(TASK INPUT)

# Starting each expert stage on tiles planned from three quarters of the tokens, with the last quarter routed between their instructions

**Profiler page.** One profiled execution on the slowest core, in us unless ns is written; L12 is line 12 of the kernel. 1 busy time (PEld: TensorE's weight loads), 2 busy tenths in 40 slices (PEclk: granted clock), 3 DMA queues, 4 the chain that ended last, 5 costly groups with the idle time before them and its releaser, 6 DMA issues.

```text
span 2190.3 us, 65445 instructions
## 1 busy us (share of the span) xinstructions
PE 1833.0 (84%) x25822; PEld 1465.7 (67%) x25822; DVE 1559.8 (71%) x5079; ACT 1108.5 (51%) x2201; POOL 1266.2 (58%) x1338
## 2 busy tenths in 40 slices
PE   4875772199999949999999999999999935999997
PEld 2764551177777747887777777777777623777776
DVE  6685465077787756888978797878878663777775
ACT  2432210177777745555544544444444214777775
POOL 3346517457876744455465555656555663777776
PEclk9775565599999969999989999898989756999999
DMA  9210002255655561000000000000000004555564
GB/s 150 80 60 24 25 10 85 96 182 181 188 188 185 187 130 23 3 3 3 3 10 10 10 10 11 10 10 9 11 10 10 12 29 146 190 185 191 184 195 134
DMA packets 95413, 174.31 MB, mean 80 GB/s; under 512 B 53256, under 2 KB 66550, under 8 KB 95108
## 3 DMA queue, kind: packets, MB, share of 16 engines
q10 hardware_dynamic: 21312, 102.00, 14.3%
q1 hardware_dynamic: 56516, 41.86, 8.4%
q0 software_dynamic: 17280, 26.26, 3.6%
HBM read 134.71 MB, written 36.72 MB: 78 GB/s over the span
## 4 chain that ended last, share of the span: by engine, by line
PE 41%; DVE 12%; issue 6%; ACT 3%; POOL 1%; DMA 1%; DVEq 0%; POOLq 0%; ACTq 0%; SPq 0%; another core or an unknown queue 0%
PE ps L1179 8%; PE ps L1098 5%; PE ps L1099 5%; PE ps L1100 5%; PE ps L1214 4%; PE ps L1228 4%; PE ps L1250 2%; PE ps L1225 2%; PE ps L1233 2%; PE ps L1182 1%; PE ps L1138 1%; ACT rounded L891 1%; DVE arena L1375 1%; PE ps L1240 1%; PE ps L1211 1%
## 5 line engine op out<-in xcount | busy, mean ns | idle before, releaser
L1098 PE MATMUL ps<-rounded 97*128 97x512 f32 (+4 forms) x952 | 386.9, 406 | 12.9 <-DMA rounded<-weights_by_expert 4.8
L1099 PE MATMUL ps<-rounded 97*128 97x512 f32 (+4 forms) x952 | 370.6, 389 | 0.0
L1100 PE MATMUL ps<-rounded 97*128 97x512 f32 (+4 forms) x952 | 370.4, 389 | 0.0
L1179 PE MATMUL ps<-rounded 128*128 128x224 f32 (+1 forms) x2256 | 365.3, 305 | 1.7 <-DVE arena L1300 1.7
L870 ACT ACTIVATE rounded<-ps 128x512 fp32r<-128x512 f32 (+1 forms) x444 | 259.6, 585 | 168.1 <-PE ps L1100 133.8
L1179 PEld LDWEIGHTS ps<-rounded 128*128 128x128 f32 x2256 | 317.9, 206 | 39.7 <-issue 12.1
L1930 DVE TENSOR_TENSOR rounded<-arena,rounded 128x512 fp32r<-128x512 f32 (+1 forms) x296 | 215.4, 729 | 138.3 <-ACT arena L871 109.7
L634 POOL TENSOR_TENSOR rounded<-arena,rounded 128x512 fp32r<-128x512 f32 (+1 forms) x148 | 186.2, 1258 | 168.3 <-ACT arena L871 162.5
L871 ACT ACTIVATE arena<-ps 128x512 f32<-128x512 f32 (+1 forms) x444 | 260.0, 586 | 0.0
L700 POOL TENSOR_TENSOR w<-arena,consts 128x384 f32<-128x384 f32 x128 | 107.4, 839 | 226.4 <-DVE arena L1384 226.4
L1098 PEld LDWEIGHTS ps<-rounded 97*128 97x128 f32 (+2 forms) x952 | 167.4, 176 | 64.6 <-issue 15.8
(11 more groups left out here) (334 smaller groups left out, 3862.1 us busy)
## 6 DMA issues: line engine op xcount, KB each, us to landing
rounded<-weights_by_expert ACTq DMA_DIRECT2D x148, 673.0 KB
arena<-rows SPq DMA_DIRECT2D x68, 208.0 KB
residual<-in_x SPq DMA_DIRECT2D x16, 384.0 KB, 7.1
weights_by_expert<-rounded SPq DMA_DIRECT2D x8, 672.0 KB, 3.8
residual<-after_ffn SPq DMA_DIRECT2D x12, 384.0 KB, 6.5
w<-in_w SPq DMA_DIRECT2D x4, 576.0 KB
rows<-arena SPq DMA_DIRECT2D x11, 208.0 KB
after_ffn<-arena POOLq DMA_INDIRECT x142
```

(End TASK INPUT)

Once more, write out all of the entries above exactly.

# Starting each expert stage on tiles planned from three quarters of the tokens, with the last quarter routed between their instructions

**Profiler page.** One profiled execution on the slowest core, in us unless ns is written; L12 is line 12 of the kernel. 1 busy time (PEld: TensorE's weight loads), 2 busy tenths in 40 slices (PEclk: granted clock), 3 DMA queues, 4 the chain that ended last, 5 costly groups with the idle time before them and its releaser, 6 DMA issues.

```text
span 2190.3 us, 65445 instructions
## 1 busy us (share of the span) xinstructions
PE 1833.0 (84%) x25822; PEld 1465.7 (67%) x25822; DVE 1559.8 (71%) x5079; ACT 1108.5 (51%) x2201; POOL 1266.2 (58%) x1338
## 2 busy tenths in 40 slices
PE   4875772199999949999999999999999935999997
PEld 2764551177777747887777777777777623777776
DVE  6685465077787756888978797878878663777775
ACT  2432210177777745555544544444444214777775
POOL 3346517457876744455465555656555663777776
PEclk9775565599999969999989999898989756999999
DMA  9210002255655561000000000000000004555564
GB/s 150 80 60 24 25 10 85 96 182 181 188 188 185 187 130 23 3 3 3 3 10 10 10 10 11 10 10 9 11 10 10 12 29 146 190 185 191 184 195 134
DMA packets 95413, 174.31 MB, mean 80 GB/s; under 512 B 53256, under 2 KB 66550, under 8 KB 95108
## 3 DMA queue, kind: packets, MB, share of 16 engines
q10 hardware_dynamic: 21312, 102.00, 14.3%
q1 hardware_dynamic: 56516, 41.86, 8.4%
q0 software_dynamic: 17280, 26.26, 3.6%
HBM read 134.71 MB, written 36.72 MB: 78 GB/s over the span
## 4 chain that ended last, share of the span: by engine, by line
PE 41%; DVE 12%; issue 6%; ACT 3%; POOL 1%; DMA 1%; DVEq 0%; POOLq 0%; ACTq 0%; SPq 0%; another core or an unknown queue 0%
PE ps L1179 8%; PE ps L1098 5%; PE ps L1099 5%; PE ps L1100 5%; PE ps L1214 4%; PE ps L1228 4%; PE ps L1250 2%; PE ps L1225 2%; PE ps L1233 2%; PE ps L1182 1%; PE ps L1138 1%; ACT rounded L891 1%; DVE arena L1375 1%; PE ps L1240 1%; PE ps L1211 1%
## 5 line engine op out<-in xcount | busy, mean ns | idle before, releaser
L1098 PE MATMUL ps<-rounded 97*128 97x512 f32 (+4 forms) x952 | 386.9, 406 | 12.9 <-DMA rounded<-weights_by_expert 4.8
L1099 PE MATMUL ps<-rounded 97*128 97x512 f32 (+4 forms) x952 | 370.6, 389 | 0.0
L1100 PE MATMUL ps<-rounded 97*128 97x512 f32 (+4 forms) x952 | 370.4, 389 | 0.0
L1179 PE MATMUL ps<-rounded 128*128 128x224 f32 (+1 forms) x2256 | 365.3, 305 | 1.7 <-DVE arena L1300 1.7
L870 ACT ACTIVATE rounded<-ps 128x512 fp32r<-128x512 f32 (+1 forms) x444 | 259.6, 585 | 168.1 <-PE ps L1100 133.8
L1179 PEld LDWEIGHTS ps<-rounded 128*128 128x128 f32 x2256 | 317.9, 206 | 39.7 <-issue 12.1
L1930 DVE TENSOR_TENSOR rounded<-arena,rounded 128x512 fp32r<-128x512 f32 (+1 forms) x296 | 215.4, 729 | 138.3 <-ACT arena L871 109.7
L634 POOL TENSOR_TENSOR rounded<-arena,rounded 128x512 fp32r<-128x512 f32 (+1 forms) x148 | 186.2, 1258 | 168.3 <-ACT arena L871 162.5
L871 ACT ACTIVATE arena<-ps 128x512 f32<-128x512 f32 (+1 forms) x444 | 260.0, 586 | 0.0
L700 POOL TENSOR_TENSOR w<-arena,consts 128x384 f32<-128x384 f32 x128 | 107.4, 839 | 226.4 <-DVE arena L1384 226.4
L1098 PEld LDWEIGHTS ps<-rounded 97*128 97x128 f32 (+2 forms) x952 | 167.4, 176 | 64.6 <-issue 15.8
(11 more groups left out here) (334 smaller groups left out, 3862.1 us busy)
## 6 DMA issues: line engine op xcount, KB each, us to landing
rounded<-weights_by_expert ACTq DMA_DIRECT2D x148, 673.0 KB
arena<-rows SPq DMA_DIRECT2D x68, 208.0 KB
residual<-in_x SPq DMA_DIRECT2D x16, 384.0 KB, 7.1
weights_by_expert<-rounded SPq DMA_DIRECT2D x8, 672.0 KB, 3.8
residual<-after_ffn SPq DMA_DIRECT2D x12, 384.0 KB, 6.5
w<-in_w SPq DMA_DIRECT2D x4, 576.0 KB
rows<-arena SPq DMA_DIRECT2D x11, 208.0 KB
after_ffn<-arena POOLq DMA_INDIRECT x142
```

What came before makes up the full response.